The Symbol of Completeness

I would say that Chinese New Year is like Thanksgiving for Americans, as most have to have a turkey as part of the feast.  As for the Chinese, and not so full breed Chinese like us, my dad would search for his chicken or duck every Chinese New Year.

Not hard to find this in the supermarket you might think, but it’s not your average chicken, this, the chicken must be presented with a head, tail and feet to symbolize completeness. Every year he would go to Charlotte to get his deep fried duck, but since the prediction for the snow last Friday, he had to find other places locally.  He was told by his friend that he could get it from the Hmong store, he just has to order ahead of time and they’ll have it killed and ready to be pickup, with a head, tail and feet. This is a symbol of completeness.


  1. Nye,
    I know what you mean my mom was trying to order the whole chickens and ducks from a farm market near her place, she wants to order with all the heads and feet. They don’t sell it so she end up going into the city at china town. The two snow storm that hit the northeast for past week certainly didn’t help. They too have to venture out to buy the necessary items to do the the ceromony.
    They have to do couple more ceremonies so more food to chow down.

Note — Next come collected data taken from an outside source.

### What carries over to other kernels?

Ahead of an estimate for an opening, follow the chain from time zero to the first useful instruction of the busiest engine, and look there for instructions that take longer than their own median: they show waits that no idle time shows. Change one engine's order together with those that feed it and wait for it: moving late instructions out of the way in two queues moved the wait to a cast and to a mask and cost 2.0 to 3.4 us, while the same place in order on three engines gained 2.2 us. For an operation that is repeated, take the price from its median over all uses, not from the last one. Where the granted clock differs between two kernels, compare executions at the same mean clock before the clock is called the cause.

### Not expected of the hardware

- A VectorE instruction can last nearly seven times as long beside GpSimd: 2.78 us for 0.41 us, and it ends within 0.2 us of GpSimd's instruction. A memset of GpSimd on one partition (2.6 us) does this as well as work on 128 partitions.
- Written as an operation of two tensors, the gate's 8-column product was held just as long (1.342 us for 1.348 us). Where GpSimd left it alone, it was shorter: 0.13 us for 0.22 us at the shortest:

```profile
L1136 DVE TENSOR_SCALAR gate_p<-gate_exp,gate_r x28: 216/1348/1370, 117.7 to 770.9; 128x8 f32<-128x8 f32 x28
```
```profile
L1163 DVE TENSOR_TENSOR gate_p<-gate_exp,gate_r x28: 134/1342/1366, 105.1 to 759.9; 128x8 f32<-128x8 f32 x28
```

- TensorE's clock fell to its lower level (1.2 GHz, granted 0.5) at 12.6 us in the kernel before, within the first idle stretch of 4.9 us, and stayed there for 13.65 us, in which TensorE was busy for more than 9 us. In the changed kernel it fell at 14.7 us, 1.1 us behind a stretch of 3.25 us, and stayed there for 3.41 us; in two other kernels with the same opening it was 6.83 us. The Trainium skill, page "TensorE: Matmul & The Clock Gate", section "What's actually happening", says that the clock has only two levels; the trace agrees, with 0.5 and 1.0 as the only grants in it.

    • salalao, when we were living in NYC, it was easy to find a whole chicken or duck, actually you can find almost anything there, you just have to ask and they’ll bring it out from the back. But in a small town with less Chinese population, there’s not that many stores that would have it, and the weather condition made things worse I’m afraid.

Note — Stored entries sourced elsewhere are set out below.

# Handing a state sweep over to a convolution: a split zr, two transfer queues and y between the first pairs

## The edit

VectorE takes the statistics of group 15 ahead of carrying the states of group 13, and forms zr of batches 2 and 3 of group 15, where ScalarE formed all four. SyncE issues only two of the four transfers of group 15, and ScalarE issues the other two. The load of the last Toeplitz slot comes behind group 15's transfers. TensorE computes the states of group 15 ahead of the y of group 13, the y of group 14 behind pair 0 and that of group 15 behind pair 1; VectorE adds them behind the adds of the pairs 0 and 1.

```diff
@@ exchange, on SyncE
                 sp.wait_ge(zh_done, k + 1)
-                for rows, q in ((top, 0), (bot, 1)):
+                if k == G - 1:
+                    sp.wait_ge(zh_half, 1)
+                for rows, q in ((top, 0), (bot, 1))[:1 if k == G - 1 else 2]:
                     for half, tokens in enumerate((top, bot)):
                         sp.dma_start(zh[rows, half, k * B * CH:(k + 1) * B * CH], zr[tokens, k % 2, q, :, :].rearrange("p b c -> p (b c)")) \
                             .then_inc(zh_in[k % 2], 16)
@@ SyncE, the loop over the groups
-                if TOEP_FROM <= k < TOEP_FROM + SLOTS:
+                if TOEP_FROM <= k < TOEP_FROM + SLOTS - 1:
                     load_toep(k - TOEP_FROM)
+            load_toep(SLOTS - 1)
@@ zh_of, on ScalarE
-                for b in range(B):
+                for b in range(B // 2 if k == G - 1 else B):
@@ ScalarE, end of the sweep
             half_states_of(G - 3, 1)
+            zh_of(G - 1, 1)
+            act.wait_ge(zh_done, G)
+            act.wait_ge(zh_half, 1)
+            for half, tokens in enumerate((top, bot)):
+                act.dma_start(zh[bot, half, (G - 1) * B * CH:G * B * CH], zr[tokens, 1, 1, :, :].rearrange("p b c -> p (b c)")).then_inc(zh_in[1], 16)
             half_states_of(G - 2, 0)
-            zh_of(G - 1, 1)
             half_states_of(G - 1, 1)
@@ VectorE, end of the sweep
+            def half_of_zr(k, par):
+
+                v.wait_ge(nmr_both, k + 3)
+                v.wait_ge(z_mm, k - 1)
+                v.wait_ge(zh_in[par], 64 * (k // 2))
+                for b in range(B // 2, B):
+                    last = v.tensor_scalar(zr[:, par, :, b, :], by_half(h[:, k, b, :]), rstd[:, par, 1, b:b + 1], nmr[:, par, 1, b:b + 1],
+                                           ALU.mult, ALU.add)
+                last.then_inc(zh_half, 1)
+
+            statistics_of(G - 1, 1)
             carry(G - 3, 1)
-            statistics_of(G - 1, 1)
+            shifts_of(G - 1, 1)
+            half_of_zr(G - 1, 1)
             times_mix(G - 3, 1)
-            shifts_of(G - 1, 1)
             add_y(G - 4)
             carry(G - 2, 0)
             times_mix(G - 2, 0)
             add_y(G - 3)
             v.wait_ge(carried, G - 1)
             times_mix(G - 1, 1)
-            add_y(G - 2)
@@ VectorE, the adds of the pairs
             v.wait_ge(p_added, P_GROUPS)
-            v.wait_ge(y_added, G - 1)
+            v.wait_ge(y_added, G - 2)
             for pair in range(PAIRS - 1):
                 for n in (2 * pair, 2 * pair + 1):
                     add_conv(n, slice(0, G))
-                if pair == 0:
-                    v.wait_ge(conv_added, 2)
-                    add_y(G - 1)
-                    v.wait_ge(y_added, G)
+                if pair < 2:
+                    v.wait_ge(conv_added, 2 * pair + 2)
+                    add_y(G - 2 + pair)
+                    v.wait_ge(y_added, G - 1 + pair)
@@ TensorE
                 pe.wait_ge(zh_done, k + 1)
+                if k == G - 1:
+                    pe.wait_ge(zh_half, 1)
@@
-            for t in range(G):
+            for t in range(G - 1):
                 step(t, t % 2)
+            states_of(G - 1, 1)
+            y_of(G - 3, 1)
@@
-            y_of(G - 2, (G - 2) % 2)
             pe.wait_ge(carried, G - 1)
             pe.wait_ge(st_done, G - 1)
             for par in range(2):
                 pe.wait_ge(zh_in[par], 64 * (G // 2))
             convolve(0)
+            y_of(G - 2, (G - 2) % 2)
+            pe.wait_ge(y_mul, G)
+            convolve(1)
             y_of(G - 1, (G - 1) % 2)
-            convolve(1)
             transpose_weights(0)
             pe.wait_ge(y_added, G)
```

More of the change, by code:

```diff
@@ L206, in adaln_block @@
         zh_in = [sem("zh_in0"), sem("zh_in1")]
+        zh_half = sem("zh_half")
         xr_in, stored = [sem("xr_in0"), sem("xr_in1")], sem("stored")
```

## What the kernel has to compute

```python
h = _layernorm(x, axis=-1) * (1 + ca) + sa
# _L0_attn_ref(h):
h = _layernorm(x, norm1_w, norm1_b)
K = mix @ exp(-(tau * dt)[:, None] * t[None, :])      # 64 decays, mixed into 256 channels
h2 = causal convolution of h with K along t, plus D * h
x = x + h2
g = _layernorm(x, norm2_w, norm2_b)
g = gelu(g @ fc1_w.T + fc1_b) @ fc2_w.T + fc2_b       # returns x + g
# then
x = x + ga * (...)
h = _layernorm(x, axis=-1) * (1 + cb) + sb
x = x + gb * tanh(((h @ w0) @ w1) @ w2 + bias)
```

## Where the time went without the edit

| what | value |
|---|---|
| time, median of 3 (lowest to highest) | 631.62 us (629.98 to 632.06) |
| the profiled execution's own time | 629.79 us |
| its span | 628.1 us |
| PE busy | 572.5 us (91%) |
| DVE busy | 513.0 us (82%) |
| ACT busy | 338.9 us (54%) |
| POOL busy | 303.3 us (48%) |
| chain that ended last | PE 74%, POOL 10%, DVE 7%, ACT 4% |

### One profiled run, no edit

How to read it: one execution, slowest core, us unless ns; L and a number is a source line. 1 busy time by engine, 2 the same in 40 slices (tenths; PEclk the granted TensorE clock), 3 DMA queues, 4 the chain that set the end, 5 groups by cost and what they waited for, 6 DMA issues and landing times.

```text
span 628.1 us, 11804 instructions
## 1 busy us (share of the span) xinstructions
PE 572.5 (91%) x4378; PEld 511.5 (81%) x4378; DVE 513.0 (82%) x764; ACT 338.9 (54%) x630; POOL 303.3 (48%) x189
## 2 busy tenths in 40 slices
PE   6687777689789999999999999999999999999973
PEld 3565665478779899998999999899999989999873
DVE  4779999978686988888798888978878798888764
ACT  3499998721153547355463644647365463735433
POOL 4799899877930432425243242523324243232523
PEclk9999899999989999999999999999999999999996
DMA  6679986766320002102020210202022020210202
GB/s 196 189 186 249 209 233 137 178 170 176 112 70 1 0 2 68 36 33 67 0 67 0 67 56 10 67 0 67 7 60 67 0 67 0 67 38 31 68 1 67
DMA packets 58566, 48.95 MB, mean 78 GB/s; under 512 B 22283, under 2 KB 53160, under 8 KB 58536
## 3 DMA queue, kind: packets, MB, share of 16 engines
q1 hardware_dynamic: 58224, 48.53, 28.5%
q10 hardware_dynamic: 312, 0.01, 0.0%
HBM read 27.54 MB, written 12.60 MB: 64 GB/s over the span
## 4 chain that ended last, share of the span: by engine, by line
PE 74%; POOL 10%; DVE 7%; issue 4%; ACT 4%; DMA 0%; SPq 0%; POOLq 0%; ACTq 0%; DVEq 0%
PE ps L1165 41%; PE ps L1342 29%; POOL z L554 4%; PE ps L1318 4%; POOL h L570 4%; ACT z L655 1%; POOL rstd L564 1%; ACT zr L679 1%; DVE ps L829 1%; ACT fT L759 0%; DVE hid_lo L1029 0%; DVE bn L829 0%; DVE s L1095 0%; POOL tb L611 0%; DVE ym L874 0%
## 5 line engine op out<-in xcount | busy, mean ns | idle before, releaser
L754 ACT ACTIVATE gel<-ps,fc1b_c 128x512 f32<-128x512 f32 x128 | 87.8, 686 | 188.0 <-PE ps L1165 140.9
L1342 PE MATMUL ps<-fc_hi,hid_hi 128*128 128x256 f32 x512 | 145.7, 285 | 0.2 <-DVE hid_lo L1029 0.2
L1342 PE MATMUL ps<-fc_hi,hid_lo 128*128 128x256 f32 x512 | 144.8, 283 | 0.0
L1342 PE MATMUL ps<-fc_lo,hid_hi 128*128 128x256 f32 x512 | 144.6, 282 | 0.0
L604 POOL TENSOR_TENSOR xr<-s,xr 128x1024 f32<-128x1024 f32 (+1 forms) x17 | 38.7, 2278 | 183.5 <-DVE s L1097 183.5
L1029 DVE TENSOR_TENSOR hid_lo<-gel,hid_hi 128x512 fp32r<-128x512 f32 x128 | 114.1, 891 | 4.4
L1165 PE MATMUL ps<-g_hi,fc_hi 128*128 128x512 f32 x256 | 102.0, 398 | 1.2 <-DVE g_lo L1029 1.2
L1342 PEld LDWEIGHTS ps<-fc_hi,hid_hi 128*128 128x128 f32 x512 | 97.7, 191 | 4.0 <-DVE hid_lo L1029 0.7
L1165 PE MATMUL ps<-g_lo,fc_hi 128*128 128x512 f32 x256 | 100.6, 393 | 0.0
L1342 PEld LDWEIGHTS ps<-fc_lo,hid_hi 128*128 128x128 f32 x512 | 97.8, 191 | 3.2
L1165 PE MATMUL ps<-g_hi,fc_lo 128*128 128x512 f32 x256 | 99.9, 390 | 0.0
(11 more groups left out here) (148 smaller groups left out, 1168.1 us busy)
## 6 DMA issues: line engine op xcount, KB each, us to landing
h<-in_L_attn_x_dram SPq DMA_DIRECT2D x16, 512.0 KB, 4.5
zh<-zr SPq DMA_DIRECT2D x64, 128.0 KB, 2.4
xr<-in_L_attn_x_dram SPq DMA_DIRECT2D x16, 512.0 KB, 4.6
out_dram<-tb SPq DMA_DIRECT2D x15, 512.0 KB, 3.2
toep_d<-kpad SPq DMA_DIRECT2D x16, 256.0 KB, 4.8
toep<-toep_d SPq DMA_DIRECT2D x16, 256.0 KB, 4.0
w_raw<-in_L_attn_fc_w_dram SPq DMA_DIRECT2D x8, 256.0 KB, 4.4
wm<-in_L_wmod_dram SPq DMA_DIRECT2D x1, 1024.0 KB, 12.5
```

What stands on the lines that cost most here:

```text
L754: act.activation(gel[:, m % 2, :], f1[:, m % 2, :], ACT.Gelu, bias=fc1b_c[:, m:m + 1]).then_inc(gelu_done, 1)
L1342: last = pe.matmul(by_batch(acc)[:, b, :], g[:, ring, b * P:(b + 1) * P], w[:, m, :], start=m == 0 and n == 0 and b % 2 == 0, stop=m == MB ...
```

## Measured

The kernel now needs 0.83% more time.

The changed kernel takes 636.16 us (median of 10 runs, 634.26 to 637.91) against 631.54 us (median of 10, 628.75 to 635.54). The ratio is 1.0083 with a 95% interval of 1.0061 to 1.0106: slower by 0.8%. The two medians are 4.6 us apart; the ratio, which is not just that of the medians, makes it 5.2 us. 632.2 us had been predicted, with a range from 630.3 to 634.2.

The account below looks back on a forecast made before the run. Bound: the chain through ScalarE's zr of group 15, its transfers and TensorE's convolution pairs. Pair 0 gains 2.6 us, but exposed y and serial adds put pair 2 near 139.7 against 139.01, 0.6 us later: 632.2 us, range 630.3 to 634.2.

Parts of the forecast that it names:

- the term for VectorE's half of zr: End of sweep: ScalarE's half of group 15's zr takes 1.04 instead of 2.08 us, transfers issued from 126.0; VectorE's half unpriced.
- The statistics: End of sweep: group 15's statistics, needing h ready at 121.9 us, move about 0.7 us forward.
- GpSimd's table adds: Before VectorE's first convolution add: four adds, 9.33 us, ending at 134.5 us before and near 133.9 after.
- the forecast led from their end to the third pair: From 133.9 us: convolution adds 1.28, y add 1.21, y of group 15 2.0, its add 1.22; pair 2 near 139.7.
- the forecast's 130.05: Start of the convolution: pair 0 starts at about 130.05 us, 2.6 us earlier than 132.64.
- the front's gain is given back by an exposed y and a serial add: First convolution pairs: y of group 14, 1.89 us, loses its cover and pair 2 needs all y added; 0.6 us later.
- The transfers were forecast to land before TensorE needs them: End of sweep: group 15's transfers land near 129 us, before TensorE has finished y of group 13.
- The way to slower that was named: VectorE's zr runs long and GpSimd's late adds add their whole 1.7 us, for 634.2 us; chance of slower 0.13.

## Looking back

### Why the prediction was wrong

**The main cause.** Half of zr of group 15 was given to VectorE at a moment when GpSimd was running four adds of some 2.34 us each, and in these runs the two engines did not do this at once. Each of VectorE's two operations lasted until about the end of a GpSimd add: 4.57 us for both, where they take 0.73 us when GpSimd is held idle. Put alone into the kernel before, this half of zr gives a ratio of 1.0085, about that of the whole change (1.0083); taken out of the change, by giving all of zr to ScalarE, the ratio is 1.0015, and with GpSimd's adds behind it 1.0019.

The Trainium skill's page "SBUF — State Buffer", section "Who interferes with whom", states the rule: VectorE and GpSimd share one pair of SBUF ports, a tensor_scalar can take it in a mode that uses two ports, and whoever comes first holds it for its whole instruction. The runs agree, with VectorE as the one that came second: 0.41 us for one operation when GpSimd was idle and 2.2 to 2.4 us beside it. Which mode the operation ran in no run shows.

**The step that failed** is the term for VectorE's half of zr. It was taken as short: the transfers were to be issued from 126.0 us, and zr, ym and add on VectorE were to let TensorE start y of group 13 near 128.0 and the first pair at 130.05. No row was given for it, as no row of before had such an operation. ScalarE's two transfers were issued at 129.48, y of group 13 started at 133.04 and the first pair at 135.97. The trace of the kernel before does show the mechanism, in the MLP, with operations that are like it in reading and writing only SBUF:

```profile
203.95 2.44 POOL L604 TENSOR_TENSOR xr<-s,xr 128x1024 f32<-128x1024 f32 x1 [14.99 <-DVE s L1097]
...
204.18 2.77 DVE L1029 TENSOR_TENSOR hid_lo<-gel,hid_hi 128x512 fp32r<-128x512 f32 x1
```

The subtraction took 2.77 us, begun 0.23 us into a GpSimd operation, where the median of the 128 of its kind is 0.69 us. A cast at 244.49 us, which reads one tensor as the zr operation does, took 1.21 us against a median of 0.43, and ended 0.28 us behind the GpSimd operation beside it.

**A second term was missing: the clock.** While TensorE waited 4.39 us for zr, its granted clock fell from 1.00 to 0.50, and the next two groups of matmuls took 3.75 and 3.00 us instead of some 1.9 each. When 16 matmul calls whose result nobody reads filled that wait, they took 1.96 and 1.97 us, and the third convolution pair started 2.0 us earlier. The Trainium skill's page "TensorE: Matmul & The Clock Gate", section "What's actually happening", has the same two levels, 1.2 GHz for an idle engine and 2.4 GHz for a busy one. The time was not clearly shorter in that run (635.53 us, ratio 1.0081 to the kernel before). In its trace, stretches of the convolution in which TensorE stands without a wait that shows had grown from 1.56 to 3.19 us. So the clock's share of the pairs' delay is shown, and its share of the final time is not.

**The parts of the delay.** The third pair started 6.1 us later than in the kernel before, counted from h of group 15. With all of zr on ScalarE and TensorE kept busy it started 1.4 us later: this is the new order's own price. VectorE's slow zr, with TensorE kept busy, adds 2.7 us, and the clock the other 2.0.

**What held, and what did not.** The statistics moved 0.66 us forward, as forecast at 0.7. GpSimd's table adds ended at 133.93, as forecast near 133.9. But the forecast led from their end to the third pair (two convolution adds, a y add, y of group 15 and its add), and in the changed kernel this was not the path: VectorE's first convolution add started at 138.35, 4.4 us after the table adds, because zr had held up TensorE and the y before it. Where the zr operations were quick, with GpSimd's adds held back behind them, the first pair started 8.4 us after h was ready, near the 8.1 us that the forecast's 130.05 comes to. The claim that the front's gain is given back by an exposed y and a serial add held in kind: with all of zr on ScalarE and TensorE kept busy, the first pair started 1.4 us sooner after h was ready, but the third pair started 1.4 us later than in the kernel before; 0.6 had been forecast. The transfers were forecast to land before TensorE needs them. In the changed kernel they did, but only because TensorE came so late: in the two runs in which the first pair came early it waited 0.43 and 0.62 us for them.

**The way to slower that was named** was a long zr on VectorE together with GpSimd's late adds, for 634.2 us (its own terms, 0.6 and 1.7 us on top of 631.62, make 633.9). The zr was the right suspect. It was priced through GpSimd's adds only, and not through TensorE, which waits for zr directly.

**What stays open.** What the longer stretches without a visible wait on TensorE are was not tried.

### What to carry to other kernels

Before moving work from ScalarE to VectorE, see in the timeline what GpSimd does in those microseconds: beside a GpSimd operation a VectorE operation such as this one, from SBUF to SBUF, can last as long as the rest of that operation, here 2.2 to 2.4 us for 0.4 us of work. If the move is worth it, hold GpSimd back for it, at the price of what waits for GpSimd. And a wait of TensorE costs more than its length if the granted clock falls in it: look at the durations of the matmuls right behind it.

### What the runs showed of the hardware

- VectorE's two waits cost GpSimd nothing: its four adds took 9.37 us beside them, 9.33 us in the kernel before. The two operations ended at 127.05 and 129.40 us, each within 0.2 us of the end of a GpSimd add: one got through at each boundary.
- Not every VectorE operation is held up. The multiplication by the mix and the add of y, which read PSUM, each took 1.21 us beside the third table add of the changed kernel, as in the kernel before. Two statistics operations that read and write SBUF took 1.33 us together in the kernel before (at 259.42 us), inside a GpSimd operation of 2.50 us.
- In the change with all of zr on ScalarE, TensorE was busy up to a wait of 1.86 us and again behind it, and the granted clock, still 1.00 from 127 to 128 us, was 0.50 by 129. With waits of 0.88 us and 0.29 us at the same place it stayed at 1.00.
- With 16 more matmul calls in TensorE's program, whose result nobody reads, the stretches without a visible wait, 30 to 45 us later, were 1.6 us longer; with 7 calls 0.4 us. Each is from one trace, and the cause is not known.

    • Scott, I’m not too crazy about fresh killed poultry, unlike the chicken that we find in the store, these have a very distinctive smell. I passed on the whole chicken or duck and ate the other stuff that my dad served. And to think that one day I will have to carry the family tradition.

  2. Only thing I ate that was served whole was a fish. I’m not a fan of duck, so I’d go for chicken. I didn’t eat chicken served like this before, but I do eat chicken feet!

    Happy Chinese New Year, by the way.

    • lady0fdarkness, thanks. I like the whole fish, that’s how they serve it in Laos with sweet and sour sauce pour on top of it, yummy. the whole chicken is another story, this one got put back in the fridge, we didn’t have the heart to cut it up.

  3. I can’t pick up those chicken feet at the dim sum and starting to chew on it. For some reasons, I always tried to picture where those chicken feet been and with that thought in mind is impossible to eat it:-).

    I think I’m the only one in family doesn’t even try it. My 11 years old niece loves chicken feet.

    • seeharhed, if you think like that, then most food items are not very appetizing. It doesn’t bother me to try, but I don’t like it, my mom used to put them in Kang Keelek all the time.

  4. Like the Hmong, we have to have a full chicken for new year, they use the chicken to predict the up coming year or some sort. It’s very interesting. The chicken must be alive when they get it, use it to “call the soul” then after that, we kill the chicken, then use a few pieces of meat to call our ancestors to come eat then we eat as soon as my dad finishes feeding the ancestors. Actually there are more than one chicken, the main chicken is used for the soul calling, killed, plucked and clean, then it hangs on the alter for I believe one night and then we cook the chicken for dinner the next night. But during the “soul calling” we would have oen or two other chicken for a small family feast, after my dad feeds our ancestors. the chiken must have a head, tail, wings and feet also. They also uses the chickens feet and tongue to tell the future or soemthing like that.

    • mozemoua, I heard of using the chicken feet to tell the future, I think if they were to spread out then someone in the family has to travel and if they were closed, then no traveling and my sisters and I were just talking about this and our chicken feet closed, so no traveling in the near future. 🙂 I wonder if your interpretation of the chicken feet is the same as ours, and it would be interesting to know what they are.

  5. I’ve never asked which I should, I will ask and let you know. But I do know that we normally have I believe a female and a male chicken that we used. I am not sure, but I THINK the female chicken is to tell the son/boys of the house’s fortune while the male is to tell the daughter/girls of the houses fortune. From what i’ve seen and heard I believe if the chicken’s feet’s craws are bent it means one thing (either good or bad) and if it doesnt bend it means another thing. I really should ask. Also they use the chickens beat to tell fortunes also. I should really ask when I see my parents, or maybe I should ask my Shaman aunt. I’ll report back to you when I am able to get some answer, I too is very interested in it.

    • mozemoua, maybe you can blog about it when you find out. I would love to know the meaning in different cultures.